30トラック前後までは、何事もなく普通に再生が可能だった。しかし、35トラック辺りからファンの音が気になり始め、そのまま再生を続けると次第に回転数が上がる。そして、37〜39トラック辺りで「システムが過負荷です」アラートが出て再生がストップ。
トラック数を増減させて何度か試したが、概ね37〜39トラック辺りが鬼門のようで、この辺りのトラック数で再生不可になる。Intel MacBook Proは、意外にも健闘したな、というのが素直な感想だった。ただ、ファンの高速回転による大きな音は気になった。
がっかりの結果だったM1 Mac mini
一方のM1 Mac miniも同じ条件でトライ。トラック数を増やしては再生を繰り返しというテストを実施した。ただ、驚いたことに、こちらは10トラックが限界だった。何かの間違いではないかと思い、設定を確認したり、Logic ProやMac本体の再起動を実施するなどして何度かテストしたが結果は同じだった。
Intel Macの4分の1強のトラック数で再生不可のアラートが出るという残念な結果は、あまりにも予想外だった。ただし、Intel Macとは異なり、こちらは、ファンの音は静かだ。ファン自体は、それなりの回転数で回っているようだが、MacBook Proと比較して、排気の開口部が大きいのでその分、音が抑えられているのだろう。
なぜM1 Mac mini の結果が芳しくないのだろうか。その理由がわからない。当初の触れ込みでは、Logic Proにおいて、M1 Macではプラグインを3倍まで同時使用できるのではなかったのか? Appleがデモ用に配布しているビリー・アイリッシュの「Ocean Eyes」プロジェクトでは、確かに、各種プラグインが刺さりまくっている。
それとも、今回のテストのように同一のプラグインを多用すると負荷が大きくなるのか。まあ、「Ocean Eyes」の方は、サンプリング周波数が44.1KHzだったり、半分以上のトラックは、ソフトウェア音源のものだったりするので、条件はかなり異なるのだが……。
サードパーティー製プラグインでは、M1 Macの勝利
それならばと、普段愛用し、前回のPro Toolsの記事でも紹介した「Fabfilter Pro-R」というサードパーティー製のリバーブプラグインとLogic Proの組み合わせで試してみた。こちらの結果は、順当にM1 Macの勝利に終わった。
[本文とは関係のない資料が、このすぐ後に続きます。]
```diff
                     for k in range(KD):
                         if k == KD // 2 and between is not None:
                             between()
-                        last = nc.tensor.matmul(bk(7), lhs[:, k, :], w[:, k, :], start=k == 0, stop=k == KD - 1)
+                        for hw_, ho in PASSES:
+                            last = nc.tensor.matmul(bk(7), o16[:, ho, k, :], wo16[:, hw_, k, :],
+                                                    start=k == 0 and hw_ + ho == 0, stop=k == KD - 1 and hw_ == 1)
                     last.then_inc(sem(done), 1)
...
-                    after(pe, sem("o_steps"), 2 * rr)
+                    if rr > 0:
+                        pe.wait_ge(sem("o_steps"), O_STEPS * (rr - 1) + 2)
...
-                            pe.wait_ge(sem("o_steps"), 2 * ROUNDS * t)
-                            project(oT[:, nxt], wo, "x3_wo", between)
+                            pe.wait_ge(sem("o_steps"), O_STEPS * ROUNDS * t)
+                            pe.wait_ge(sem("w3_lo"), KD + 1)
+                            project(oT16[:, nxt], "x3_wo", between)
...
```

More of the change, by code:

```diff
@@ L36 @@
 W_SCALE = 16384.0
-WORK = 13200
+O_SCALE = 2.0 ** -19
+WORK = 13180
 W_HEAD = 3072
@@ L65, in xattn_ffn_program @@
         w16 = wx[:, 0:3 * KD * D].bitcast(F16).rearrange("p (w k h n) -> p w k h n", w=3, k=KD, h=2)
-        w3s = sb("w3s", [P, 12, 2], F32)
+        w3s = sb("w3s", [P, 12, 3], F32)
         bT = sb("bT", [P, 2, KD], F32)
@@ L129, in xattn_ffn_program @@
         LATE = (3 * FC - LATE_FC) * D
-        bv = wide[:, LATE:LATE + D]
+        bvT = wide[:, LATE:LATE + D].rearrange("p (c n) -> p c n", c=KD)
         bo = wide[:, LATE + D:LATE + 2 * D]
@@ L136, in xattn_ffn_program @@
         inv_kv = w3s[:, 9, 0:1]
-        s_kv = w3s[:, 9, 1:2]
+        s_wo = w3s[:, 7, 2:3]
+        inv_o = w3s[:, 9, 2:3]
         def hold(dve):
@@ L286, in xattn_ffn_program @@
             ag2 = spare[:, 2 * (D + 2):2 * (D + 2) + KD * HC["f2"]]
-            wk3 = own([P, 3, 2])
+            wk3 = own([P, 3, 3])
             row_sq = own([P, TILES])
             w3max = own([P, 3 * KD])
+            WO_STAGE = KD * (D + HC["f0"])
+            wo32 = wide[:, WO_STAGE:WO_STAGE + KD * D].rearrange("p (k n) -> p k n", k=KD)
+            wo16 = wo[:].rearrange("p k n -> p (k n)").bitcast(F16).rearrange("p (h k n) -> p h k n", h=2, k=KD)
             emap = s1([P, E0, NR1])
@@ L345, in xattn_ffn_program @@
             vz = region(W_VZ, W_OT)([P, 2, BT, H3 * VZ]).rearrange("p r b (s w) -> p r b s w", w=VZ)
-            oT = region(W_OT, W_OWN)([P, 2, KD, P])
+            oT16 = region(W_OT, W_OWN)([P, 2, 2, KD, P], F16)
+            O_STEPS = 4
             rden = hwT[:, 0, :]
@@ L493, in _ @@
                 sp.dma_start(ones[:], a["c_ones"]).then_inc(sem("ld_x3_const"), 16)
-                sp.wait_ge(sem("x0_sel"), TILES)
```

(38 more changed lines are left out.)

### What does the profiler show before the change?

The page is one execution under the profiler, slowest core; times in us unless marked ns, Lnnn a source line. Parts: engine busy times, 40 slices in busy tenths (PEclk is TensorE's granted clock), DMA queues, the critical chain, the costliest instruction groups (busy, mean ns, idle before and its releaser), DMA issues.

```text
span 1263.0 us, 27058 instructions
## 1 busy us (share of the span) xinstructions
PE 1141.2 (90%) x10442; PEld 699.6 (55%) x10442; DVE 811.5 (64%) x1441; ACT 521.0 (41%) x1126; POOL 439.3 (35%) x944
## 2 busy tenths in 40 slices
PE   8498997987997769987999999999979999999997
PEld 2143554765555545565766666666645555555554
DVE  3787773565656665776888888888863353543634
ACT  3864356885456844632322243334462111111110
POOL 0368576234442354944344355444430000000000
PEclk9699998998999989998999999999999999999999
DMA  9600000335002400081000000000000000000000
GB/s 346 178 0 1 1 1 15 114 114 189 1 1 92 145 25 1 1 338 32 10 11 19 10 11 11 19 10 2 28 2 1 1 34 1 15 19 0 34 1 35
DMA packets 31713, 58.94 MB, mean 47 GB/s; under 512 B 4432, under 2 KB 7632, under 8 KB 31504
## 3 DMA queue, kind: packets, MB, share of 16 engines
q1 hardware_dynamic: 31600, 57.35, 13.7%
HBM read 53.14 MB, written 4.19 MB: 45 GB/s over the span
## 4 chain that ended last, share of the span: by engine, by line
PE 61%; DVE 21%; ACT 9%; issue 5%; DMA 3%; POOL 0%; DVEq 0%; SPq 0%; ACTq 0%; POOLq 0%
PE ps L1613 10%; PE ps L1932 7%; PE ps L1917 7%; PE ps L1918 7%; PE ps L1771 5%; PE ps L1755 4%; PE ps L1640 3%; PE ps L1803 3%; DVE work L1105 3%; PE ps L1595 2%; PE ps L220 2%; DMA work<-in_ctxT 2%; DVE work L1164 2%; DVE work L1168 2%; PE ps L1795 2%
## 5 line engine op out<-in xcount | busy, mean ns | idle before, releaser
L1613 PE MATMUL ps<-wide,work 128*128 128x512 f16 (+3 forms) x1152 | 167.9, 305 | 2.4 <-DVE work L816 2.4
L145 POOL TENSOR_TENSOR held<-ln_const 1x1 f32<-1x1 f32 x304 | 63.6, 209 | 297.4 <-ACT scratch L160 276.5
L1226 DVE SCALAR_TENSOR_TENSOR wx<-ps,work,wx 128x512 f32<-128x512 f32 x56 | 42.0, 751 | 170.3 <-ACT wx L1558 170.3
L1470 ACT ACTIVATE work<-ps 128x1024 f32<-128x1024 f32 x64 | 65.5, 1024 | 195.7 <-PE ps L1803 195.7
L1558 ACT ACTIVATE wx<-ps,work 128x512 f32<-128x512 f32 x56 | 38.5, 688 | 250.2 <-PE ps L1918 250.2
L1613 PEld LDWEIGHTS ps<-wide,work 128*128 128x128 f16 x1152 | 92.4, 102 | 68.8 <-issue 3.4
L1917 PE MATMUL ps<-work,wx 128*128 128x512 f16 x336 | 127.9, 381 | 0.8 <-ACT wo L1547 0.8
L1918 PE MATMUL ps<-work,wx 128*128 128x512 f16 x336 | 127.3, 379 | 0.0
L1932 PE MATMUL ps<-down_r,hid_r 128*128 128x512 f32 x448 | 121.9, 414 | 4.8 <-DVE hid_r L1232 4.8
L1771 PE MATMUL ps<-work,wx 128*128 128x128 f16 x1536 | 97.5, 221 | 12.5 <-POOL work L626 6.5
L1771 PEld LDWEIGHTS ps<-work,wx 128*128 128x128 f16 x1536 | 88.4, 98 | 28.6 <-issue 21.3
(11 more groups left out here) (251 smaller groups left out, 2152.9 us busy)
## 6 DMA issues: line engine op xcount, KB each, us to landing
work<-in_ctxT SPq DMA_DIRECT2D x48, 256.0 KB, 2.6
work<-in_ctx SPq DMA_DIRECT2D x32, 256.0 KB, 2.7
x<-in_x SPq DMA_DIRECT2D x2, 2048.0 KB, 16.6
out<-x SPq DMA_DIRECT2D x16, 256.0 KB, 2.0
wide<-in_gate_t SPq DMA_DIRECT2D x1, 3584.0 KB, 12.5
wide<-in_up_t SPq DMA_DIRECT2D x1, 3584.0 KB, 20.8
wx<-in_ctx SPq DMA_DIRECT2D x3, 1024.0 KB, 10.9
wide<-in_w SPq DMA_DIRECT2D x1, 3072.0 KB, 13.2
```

192KHz/24bitのPCMファイルを読み込んだトラックにFabfilter Pro-Rを刺して、トラックを追加していくと、Intel MacBook Pro 2020は、12トラックで再生が止まってしまった。
その一方、M1 Mac miniは、25トラック目でアラートが出て再生が止まった。何度かトラック数を増減して試したが、ほぼ同様の結果だった。こちらは、M1 Mac miniの方が2倍のトラックを処理することができる。ちなみに、Fabfilter Pro-Rは、Universal対応済みだ。つまりこのテストは、全てがUniversal化された環境で実施したことになる。これまでの結果をまとめるとこうなる。
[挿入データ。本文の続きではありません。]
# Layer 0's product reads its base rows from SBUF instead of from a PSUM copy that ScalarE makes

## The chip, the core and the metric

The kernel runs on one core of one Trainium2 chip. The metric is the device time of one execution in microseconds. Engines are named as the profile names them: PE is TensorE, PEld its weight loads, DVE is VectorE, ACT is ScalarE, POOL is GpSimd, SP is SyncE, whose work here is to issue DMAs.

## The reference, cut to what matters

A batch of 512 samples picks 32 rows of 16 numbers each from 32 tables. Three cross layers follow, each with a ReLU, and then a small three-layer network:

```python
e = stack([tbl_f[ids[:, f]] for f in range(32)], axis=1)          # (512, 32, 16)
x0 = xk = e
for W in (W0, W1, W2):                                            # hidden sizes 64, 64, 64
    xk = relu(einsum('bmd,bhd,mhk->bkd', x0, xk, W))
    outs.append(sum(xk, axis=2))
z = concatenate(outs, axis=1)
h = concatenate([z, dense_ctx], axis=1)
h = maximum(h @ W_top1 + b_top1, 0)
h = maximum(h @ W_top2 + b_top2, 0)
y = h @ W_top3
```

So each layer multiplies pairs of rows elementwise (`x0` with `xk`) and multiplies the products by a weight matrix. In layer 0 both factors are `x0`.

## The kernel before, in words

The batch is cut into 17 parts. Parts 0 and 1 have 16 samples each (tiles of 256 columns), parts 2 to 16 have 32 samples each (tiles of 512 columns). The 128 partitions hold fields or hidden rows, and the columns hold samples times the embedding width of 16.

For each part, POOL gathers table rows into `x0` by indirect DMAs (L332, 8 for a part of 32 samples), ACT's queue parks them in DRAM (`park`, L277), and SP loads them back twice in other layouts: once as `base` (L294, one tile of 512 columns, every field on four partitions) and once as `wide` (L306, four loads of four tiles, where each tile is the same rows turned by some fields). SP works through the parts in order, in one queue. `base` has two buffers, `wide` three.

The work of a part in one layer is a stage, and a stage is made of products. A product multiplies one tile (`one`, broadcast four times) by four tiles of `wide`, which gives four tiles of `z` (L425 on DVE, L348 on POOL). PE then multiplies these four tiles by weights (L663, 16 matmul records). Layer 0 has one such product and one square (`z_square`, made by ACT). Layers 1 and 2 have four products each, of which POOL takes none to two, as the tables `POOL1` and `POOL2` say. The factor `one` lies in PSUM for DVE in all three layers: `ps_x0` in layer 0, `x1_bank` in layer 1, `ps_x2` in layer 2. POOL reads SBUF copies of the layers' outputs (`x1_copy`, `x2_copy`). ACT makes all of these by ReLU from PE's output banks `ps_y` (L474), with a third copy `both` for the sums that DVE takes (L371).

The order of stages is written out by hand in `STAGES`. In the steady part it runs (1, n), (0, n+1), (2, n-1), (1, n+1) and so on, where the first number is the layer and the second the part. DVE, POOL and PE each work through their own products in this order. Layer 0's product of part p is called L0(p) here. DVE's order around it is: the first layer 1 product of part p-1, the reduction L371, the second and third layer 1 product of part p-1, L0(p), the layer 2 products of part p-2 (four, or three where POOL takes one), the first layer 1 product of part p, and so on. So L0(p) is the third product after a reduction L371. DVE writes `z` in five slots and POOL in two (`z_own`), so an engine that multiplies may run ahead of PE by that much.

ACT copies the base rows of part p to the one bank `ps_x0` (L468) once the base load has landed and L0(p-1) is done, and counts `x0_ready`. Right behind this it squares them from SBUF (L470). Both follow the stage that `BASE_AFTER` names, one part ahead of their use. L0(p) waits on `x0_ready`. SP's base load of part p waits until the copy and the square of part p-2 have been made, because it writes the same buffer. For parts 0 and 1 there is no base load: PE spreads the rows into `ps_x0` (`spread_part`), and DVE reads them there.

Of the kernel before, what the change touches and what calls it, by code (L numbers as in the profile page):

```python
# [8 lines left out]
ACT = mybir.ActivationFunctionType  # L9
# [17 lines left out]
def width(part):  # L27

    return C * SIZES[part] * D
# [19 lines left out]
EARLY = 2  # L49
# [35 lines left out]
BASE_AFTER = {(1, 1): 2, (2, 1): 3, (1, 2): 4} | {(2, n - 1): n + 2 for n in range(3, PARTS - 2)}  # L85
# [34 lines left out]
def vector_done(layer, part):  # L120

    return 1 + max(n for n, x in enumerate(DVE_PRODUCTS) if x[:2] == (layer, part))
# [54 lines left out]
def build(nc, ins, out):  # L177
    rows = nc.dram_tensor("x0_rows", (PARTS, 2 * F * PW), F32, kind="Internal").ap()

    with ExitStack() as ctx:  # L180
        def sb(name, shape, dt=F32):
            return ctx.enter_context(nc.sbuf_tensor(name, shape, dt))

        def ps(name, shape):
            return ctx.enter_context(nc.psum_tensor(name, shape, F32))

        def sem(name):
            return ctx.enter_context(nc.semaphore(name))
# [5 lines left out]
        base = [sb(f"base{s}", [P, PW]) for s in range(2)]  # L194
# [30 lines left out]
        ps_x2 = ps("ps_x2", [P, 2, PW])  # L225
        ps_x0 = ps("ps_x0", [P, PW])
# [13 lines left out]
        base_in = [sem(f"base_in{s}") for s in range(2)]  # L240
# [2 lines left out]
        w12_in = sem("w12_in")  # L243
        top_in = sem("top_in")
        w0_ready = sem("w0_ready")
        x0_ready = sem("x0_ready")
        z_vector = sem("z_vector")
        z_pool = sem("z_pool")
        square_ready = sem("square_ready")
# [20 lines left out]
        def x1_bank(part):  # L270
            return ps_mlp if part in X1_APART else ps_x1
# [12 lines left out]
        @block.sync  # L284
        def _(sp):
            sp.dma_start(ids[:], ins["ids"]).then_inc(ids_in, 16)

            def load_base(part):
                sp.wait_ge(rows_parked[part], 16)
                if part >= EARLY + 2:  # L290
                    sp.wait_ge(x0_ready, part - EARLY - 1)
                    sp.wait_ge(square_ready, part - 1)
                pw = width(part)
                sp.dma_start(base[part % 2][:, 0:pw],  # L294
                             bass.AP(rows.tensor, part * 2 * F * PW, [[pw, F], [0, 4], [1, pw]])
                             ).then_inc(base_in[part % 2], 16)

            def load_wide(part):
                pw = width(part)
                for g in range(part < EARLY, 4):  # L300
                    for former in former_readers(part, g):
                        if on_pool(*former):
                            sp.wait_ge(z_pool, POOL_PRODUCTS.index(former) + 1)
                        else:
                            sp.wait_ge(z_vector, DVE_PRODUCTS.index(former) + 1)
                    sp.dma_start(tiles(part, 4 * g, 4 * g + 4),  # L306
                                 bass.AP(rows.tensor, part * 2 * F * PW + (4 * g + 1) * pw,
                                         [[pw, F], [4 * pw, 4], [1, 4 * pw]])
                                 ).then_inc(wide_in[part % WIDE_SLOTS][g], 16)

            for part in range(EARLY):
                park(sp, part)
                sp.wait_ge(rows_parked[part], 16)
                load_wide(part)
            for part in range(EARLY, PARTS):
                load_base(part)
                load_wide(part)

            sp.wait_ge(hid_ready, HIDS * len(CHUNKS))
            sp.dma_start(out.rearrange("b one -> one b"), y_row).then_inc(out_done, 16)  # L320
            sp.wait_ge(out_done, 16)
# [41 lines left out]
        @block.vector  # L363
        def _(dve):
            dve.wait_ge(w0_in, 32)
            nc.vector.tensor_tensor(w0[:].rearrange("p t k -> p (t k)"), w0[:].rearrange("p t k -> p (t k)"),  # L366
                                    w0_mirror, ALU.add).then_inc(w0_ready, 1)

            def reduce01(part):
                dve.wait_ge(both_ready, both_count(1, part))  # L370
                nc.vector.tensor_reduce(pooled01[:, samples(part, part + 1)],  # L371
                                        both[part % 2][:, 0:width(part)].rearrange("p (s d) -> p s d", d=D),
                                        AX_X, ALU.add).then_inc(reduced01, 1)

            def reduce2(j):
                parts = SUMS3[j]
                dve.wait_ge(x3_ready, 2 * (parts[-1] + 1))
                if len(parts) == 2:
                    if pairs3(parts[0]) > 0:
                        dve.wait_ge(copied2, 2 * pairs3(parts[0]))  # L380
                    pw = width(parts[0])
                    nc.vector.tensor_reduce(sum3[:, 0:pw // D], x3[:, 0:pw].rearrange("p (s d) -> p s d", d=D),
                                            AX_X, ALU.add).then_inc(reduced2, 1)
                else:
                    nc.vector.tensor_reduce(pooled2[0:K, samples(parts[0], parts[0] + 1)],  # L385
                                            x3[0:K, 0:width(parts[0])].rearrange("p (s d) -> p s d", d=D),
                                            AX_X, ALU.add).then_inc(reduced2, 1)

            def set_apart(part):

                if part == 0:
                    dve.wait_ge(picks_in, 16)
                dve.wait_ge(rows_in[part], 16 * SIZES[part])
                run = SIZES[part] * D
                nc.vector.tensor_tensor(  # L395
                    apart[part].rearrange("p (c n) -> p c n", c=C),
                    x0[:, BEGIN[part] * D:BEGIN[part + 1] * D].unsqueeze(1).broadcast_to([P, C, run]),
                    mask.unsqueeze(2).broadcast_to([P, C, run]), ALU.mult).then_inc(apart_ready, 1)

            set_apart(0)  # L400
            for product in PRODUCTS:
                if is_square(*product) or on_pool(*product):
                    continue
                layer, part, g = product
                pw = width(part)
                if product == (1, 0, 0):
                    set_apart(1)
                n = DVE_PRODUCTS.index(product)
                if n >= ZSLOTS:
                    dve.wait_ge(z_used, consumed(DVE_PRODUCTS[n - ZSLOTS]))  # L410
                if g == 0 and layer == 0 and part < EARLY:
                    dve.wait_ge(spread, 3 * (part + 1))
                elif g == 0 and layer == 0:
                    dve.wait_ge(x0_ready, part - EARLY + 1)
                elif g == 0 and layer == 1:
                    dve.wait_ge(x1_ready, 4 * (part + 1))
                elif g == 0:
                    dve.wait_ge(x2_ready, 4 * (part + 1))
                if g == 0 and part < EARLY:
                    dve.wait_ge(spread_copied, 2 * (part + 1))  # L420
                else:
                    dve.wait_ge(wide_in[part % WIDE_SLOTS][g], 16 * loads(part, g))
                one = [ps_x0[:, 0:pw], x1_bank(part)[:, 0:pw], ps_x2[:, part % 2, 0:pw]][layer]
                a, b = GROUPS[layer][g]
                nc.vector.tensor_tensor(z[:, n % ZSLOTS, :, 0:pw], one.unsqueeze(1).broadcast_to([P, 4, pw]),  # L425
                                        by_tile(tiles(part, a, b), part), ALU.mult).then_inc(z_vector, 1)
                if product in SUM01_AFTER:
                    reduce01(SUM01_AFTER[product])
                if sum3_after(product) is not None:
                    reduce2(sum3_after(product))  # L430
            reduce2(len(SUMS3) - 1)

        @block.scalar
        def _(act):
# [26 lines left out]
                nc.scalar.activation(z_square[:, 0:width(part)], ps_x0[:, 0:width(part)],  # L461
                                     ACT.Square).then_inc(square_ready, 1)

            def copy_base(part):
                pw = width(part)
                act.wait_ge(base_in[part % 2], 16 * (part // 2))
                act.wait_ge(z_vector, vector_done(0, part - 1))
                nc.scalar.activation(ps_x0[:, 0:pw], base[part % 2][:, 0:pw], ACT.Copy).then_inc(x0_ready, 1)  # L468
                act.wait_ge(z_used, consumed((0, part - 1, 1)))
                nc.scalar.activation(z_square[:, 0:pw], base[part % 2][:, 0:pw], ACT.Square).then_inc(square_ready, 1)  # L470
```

- Logic Pro + Space Designer(純正プラグイン)は、Intel MacBook Pro 2020の圧勝
- Logic Pro + Fabfilter Pro-R(サードパーティー、Universal対応)は、M1 Mac miniの勝利
謎が謎を呼ぶテスト結果に悩む
あまりにも、謎が謎を呼ぶテスト結果に、原稿を書き終わった後も、ずーっと悩んでいる。ただ、この結果を受けて、筆者としてふと我に返った側面がある。前回と前々回のコラムでは、何かに浮かれるように「M1 Macすごい! サイコー!」という前提で検証を実施していた自分が存在したのではないか。それが要因で、「M1 Macすごい」という結論に都合の良い事実をチェリーピッキング的に積み重ねることになってはいないだろうか。
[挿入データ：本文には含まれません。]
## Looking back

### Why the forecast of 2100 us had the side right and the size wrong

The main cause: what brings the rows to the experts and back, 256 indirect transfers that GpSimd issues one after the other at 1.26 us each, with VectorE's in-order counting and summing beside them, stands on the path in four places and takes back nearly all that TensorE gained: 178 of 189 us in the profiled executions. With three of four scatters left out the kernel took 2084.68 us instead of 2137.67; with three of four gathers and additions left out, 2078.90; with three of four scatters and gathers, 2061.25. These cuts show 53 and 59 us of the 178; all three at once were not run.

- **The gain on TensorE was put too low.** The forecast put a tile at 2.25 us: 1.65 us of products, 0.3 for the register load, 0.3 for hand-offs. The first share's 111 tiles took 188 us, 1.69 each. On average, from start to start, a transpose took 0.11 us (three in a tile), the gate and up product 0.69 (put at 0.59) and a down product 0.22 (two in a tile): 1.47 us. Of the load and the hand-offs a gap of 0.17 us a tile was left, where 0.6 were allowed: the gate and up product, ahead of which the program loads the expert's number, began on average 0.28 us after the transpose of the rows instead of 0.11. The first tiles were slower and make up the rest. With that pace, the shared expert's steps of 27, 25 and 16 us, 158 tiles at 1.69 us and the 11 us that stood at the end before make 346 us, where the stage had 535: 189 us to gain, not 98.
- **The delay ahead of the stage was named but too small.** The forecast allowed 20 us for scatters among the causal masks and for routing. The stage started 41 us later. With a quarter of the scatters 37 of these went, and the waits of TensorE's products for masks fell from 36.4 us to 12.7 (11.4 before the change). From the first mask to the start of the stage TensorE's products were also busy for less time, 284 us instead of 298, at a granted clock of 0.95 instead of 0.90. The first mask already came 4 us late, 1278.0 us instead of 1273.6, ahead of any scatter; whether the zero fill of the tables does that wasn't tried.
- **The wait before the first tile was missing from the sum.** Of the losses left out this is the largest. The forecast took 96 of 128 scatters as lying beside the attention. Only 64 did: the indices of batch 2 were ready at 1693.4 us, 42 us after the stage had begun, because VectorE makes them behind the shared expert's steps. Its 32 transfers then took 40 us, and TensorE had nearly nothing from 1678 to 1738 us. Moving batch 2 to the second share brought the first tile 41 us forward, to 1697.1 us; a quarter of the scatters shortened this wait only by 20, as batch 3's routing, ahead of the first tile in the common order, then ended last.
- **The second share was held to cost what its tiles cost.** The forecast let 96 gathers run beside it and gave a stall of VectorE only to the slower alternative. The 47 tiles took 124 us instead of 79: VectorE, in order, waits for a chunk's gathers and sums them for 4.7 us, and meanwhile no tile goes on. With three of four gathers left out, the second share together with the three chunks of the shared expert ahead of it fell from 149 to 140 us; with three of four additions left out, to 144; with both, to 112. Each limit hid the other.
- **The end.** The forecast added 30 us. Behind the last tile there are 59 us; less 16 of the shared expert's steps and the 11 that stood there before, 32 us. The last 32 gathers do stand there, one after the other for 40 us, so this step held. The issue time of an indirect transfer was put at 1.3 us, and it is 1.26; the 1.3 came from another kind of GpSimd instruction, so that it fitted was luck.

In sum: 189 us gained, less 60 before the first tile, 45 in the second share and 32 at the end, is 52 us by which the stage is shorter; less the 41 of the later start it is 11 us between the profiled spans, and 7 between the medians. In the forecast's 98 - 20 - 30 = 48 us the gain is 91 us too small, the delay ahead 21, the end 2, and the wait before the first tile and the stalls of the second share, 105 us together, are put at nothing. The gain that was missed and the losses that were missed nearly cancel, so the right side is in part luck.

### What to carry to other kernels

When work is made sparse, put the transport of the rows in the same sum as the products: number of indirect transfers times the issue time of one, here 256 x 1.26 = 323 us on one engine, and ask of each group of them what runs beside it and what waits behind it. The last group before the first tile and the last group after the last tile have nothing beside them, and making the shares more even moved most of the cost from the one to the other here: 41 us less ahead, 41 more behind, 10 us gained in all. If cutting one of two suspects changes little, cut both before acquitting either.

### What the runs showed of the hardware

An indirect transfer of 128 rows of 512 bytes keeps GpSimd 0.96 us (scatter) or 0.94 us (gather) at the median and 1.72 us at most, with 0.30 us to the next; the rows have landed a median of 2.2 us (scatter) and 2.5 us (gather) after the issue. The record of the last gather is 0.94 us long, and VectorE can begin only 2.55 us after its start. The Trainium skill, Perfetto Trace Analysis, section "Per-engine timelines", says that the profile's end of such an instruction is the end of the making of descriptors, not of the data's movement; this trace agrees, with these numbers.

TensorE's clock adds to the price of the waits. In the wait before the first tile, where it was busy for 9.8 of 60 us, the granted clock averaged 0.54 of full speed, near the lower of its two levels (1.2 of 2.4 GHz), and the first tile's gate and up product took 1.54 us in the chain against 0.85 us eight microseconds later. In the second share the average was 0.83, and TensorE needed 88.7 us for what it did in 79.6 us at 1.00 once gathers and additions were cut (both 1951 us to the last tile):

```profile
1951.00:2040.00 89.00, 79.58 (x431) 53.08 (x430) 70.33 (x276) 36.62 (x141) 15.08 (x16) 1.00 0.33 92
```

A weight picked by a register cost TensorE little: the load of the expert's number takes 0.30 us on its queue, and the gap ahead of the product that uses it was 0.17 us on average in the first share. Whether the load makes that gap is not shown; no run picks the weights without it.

今回、筆者は、約8万円を支払って、互換性やパフォーマンスの面で未知なる新製品を購入するというリスクを負った。その選択が正しかったことを無意識下で自己肯定する過程で、偏向的思考でM1 Macに接していた可能性を完全否定する自信はない。
もちろん、前回や今回の検証結果が、真実であることに一点の曇りはない。ただ、今回のテスト結果を受け、今後、このような記事を書くことに対し、冷静な目で接する必要を痛感した。
それと同時に次のような考えも浮かんだ。筆者のように1980年代からMacを使い続けていると、米Motorola製CPU「MC68000」系からPowerPCへの移行、そして、PowerPCからIntel製CPUへの移行と、2度の大変革を経験している。その変革期において、一般ユーザーや、ソフトウェア開発者は、程度の差こそあれ、アーキテクチャの変更による機会損失や金銭的なリスクを受諾してきた。
今回、Appleは2年の移行期間を設けるとアナウンスしているが、場合によっては、ソフトウェアや周辺機器の買い替えといった対応を迫られる可能性はゼロではない。そのような事態に直面したときでも、Appleには「Apple Siliconに移行してよかったね」と言われるような施策を引き続きお願いしたいものだ。
次回は、M1 Macにおける、サンプリング型のソフトウェア音源と、モデリング型の音源についての雑感や、諸々の話題について語る予定だ。